Bonjour ddacoudre,
Si j’ai bien compris, vos figures… vos statistiques, sont
des moyennes nationales. Ce qui est occulté dans cette approche, c’est que la France
n’est homogène ni sociologiquement, ni ethniquement, ni géographiquement. Ainsi,
ces graphiques font-ils une moyenne incluant les quartiers Nord de Marseille,
le Mirail à Toulouse et par exemple le département de la Meuse… ou celui des Vosges.

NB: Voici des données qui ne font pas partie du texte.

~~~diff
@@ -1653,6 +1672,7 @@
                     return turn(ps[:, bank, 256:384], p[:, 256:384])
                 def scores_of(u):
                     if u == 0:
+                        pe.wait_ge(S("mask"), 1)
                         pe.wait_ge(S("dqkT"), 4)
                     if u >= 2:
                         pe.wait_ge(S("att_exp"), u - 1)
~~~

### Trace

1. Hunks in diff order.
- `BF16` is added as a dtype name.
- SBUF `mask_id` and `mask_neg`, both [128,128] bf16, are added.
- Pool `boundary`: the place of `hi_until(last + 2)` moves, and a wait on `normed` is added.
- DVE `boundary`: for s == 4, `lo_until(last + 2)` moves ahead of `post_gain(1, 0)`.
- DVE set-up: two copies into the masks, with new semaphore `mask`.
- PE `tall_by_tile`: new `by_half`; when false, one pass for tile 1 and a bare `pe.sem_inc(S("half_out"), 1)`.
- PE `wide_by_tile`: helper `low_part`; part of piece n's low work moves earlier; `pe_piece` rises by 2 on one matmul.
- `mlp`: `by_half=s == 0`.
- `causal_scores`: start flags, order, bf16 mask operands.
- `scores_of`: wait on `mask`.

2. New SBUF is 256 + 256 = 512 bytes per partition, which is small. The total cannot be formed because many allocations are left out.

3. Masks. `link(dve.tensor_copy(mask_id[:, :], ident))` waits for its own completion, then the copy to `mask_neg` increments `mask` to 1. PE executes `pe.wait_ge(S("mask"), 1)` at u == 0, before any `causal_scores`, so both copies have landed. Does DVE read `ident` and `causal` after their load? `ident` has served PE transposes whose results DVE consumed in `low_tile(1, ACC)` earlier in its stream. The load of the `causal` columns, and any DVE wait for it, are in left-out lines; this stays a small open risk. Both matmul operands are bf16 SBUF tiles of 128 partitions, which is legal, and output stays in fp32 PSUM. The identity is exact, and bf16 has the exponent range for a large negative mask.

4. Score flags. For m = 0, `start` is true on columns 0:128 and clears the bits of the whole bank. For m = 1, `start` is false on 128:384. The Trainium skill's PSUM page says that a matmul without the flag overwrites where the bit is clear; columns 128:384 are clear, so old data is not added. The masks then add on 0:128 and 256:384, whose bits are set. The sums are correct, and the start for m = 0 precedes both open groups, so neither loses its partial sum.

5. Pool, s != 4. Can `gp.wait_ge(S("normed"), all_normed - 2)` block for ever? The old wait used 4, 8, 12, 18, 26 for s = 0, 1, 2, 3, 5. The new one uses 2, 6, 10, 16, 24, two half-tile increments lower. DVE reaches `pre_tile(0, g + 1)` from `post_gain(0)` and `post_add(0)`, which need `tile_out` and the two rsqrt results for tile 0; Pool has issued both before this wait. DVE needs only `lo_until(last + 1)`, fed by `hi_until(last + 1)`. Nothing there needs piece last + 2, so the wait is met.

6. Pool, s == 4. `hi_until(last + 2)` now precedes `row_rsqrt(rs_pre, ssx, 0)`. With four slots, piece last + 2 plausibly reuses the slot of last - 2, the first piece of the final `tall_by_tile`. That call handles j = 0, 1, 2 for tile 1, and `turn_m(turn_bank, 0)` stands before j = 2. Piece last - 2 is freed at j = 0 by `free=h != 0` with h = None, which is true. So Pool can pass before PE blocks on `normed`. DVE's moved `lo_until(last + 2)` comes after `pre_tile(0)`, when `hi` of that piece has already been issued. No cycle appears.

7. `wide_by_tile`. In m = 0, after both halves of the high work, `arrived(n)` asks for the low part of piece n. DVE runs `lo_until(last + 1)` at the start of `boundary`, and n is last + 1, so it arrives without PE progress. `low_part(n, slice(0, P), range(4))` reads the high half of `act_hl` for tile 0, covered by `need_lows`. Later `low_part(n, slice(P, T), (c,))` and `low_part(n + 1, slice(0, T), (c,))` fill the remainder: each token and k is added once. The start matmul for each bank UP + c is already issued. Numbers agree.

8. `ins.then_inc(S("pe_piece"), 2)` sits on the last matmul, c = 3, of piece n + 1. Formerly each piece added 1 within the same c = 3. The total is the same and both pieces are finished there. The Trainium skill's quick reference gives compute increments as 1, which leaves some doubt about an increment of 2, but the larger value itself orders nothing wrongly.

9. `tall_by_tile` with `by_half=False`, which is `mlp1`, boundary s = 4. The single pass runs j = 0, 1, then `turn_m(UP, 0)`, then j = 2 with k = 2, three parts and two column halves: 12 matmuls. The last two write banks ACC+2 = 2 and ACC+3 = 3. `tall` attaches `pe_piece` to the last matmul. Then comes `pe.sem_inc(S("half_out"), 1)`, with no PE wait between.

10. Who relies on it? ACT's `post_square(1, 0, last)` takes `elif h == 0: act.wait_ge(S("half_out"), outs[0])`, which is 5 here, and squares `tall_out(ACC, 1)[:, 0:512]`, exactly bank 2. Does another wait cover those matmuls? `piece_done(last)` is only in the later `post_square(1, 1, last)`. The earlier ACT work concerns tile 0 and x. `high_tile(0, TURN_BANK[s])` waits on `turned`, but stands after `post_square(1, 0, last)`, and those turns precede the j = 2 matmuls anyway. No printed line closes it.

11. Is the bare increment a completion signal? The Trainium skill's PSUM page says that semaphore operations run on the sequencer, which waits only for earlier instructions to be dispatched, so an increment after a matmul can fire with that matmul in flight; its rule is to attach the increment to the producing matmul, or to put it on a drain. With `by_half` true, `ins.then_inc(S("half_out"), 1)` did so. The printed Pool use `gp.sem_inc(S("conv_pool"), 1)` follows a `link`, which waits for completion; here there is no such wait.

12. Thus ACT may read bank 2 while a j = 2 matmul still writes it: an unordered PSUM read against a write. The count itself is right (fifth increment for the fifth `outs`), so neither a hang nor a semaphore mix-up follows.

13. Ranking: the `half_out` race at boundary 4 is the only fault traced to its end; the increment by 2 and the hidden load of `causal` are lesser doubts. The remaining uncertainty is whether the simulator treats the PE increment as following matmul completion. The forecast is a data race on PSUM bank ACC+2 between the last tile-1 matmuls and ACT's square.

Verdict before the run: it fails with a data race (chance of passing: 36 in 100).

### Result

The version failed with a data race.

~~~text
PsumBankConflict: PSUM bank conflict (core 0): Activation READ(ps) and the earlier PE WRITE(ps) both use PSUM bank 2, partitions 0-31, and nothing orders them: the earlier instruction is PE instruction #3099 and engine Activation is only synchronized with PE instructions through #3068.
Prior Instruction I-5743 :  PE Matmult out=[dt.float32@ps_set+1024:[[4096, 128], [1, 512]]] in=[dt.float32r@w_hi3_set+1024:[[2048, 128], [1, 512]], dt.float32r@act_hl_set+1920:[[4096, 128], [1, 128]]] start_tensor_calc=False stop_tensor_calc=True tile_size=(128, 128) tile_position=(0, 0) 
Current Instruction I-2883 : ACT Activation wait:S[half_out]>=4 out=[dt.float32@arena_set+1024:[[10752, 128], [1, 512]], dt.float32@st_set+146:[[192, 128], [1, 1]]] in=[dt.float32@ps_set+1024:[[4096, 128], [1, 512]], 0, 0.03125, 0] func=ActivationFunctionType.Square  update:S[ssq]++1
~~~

La moyenne nationale lisse donc (c’est-à-dire, cache) les variations locales ….
et l’on peut arriver aux conclusions que
l’on veut ! Par exemple, le taux de vol peut baisser dans la majorité des
départements périphériques, mais augmenter dans les quartiers dits populaires….
Eh bien, cela disparaît dans la figure de sorte qu’une personne non avertie va conclure,
d’après ces statistiques, que le taux de vol baisse partout. Il faut aussi ajouter que, les statisticiens du
CEVIPOL, qui ne sont pas des imbéciles, sont parfaitement conscients de l’effet
sur le lecteur « moyen ».
Conclusion 1 : les
figures de votre article ne révèlent pas la réalité du pays….
Conclusion 2 : Elles confirment ce que l’on sait depuis
longtemps, qui est que l’on fait dire ce que l’on veut aux statistiques, ou aux
sondages. Il faut toujours bien analyser
les hypothèses sous-jacentes de départ. Pas de surprise, concernant celles dans
votre article, puisque les instituts qui les ont éditées font en quelque sorte
partie de l’appareil de conditionnement des masses mis en place par le pouvoir..
Conclusion finale : toujours se méfier des
statistiques. Je citerai Winston Churchill qui disait : « je ne crois
que dans les statistiques que j’ai moi-même falsifiées ».